Just when you thought they were washed up, New York City’s panhandling squeegee men are back, reports the New York Post.
The panhandling window-washers, who became the face of former Mayor Rudy Giuliani’s quality-of-life crackdown in the 1990s, were back peddling their spotty services in Manhattan over the weekend.
A trio of the in-your-face glass swabbers were spotted plying their trade on 40th Street and Ninth Avenue on Sunday — figures from the annals of New York City history that some folks weren’t in the mood for.
“Get out of the road!” yelled Randy Brechler, 62, a tourist from Florida, as he disembarked a cab. “This is a way of just panhandling. It’s forcing people to do something they don’t want to do.”
Wife Helen Brechler, 55, called the situation “scary.”
“I think it’s nerve-wracking to have somebody to come up to your car, especially in today’s world.”

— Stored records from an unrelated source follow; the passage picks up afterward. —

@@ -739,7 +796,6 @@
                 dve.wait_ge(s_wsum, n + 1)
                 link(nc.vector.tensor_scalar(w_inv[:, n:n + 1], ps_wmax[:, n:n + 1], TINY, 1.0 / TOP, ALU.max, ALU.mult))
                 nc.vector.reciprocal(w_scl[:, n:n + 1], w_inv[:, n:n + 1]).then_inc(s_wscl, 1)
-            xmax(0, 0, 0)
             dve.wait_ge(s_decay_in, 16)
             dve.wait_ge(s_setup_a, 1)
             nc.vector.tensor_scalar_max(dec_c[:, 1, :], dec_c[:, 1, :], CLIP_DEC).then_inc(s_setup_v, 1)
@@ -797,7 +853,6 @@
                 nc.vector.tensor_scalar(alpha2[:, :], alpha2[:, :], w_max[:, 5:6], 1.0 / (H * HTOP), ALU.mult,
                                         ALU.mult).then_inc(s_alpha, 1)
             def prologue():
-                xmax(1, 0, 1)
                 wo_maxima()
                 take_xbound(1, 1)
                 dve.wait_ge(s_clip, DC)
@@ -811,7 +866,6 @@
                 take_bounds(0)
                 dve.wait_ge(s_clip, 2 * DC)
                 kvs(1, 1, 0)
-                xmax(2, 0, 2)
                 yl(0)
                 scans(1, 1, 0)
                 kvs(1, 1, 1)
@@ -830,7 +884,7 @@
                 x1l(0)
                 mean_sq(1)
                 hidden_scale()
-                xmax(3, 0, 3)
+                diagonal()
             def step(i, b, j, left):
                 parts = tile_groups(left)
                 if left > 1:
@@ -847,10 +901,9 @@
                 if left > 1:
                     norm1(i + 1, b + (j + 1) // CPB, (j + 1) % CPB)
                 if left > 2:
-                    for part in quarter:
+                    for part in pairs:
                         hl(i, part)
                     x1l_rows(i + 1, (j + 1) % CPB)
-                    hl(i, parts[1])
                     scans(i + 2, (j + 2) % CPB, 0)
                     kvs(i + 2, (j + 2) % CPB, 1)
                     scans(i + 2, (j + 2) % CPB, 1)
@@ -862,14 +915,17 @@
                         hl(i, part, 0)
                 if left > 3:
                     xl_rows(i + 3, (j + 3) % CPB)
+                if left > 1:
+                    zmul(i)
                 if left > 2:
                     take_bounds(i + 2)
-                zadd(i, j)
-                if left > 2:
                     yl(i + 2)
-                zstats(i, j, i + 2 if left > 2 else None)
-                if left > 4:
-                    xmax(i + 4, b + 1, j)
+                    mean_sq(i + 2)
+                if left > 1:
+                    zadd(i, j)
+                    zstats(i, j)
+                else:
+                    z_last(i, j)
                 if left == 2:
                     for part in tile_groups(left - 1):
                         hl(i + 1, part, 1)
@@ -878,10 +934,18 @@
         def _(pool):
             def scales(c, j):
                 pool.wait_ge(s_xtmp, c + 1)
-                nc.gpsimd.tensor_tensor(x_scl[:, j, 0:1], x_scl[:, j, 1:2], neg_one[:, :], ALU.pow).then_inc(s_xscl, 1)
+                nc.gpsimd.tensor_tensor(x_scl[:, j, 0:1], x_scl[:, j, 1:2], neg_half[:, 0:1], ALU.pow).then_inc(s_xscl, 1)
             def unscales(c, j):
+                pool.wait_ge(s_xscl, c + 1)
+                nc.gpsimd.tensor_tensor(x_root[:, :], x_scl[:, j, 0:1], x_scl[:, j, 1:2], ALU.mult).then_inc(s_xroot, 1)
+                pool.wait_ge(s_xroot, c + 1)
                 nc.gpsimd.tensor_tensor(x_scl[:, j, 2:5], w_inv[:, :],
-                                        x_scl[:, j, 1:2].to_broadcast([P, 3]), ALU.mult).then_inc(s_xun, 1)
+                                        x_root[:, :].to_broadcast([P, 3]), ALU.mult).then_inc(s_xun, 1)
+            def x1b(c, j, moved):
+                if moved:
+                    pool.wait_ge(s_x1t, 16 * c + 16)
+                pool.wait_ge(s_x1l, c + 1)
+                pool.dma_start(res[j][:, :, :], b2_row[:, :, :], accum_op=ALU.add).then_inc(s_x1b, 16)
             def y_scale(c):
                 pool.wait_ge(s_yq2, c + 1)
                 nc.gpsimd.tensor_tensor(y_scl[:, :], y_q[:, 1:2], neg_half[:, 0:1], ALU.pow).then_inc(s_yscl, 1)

Overly aggressive window washers were a mainstay of city intersections in the 1980s and 1990s, squirting car windows at stoplights without permission — and at times terrorizing motorists by threatening to break windows or windshield wipers if they didn’t receive a tip.
Guiliani used the windshield cleaners a symbol of the general disregard for law and order when he took office in 1994 — and made them a focus of his bid to improve the quality of life in the city.
Then-NYPD Commissioner William Bratton deployed New York’s Finest to get the pesky beggars back on the sidewalk.
A city law passed in 1996 elevated aggressive panhandling from a violation to a misdemeanor — though it also acknowledged individuals’ constitutional right to beg “in a peaceful and non-threatening manner.”
The crackdown all but cleaned up the squeegee men, although there have been occasional sightings over the years. But it now seems New York’s panhandling squeegee men are back at it.
One window-washing beggar remained so prolific that he had nearly 180 arrests for aggressive panhandling by 2014.
Locals said the squeegee men spotted this weekend have been on the block since September, appearing mostly on weekends.
One of the window washers told The Post the part-time gig actually brings in more than the minimum-wage job he once had.
“I make enough. More than minimum wage,” said the man, who declined to give his name. “That’s a fact. I’m a vet, so I get money every month. I had a construction job.”
Panhandling is legal unless beggars physically touch a person or car, block passage or prevent access to an ATM, according to city law.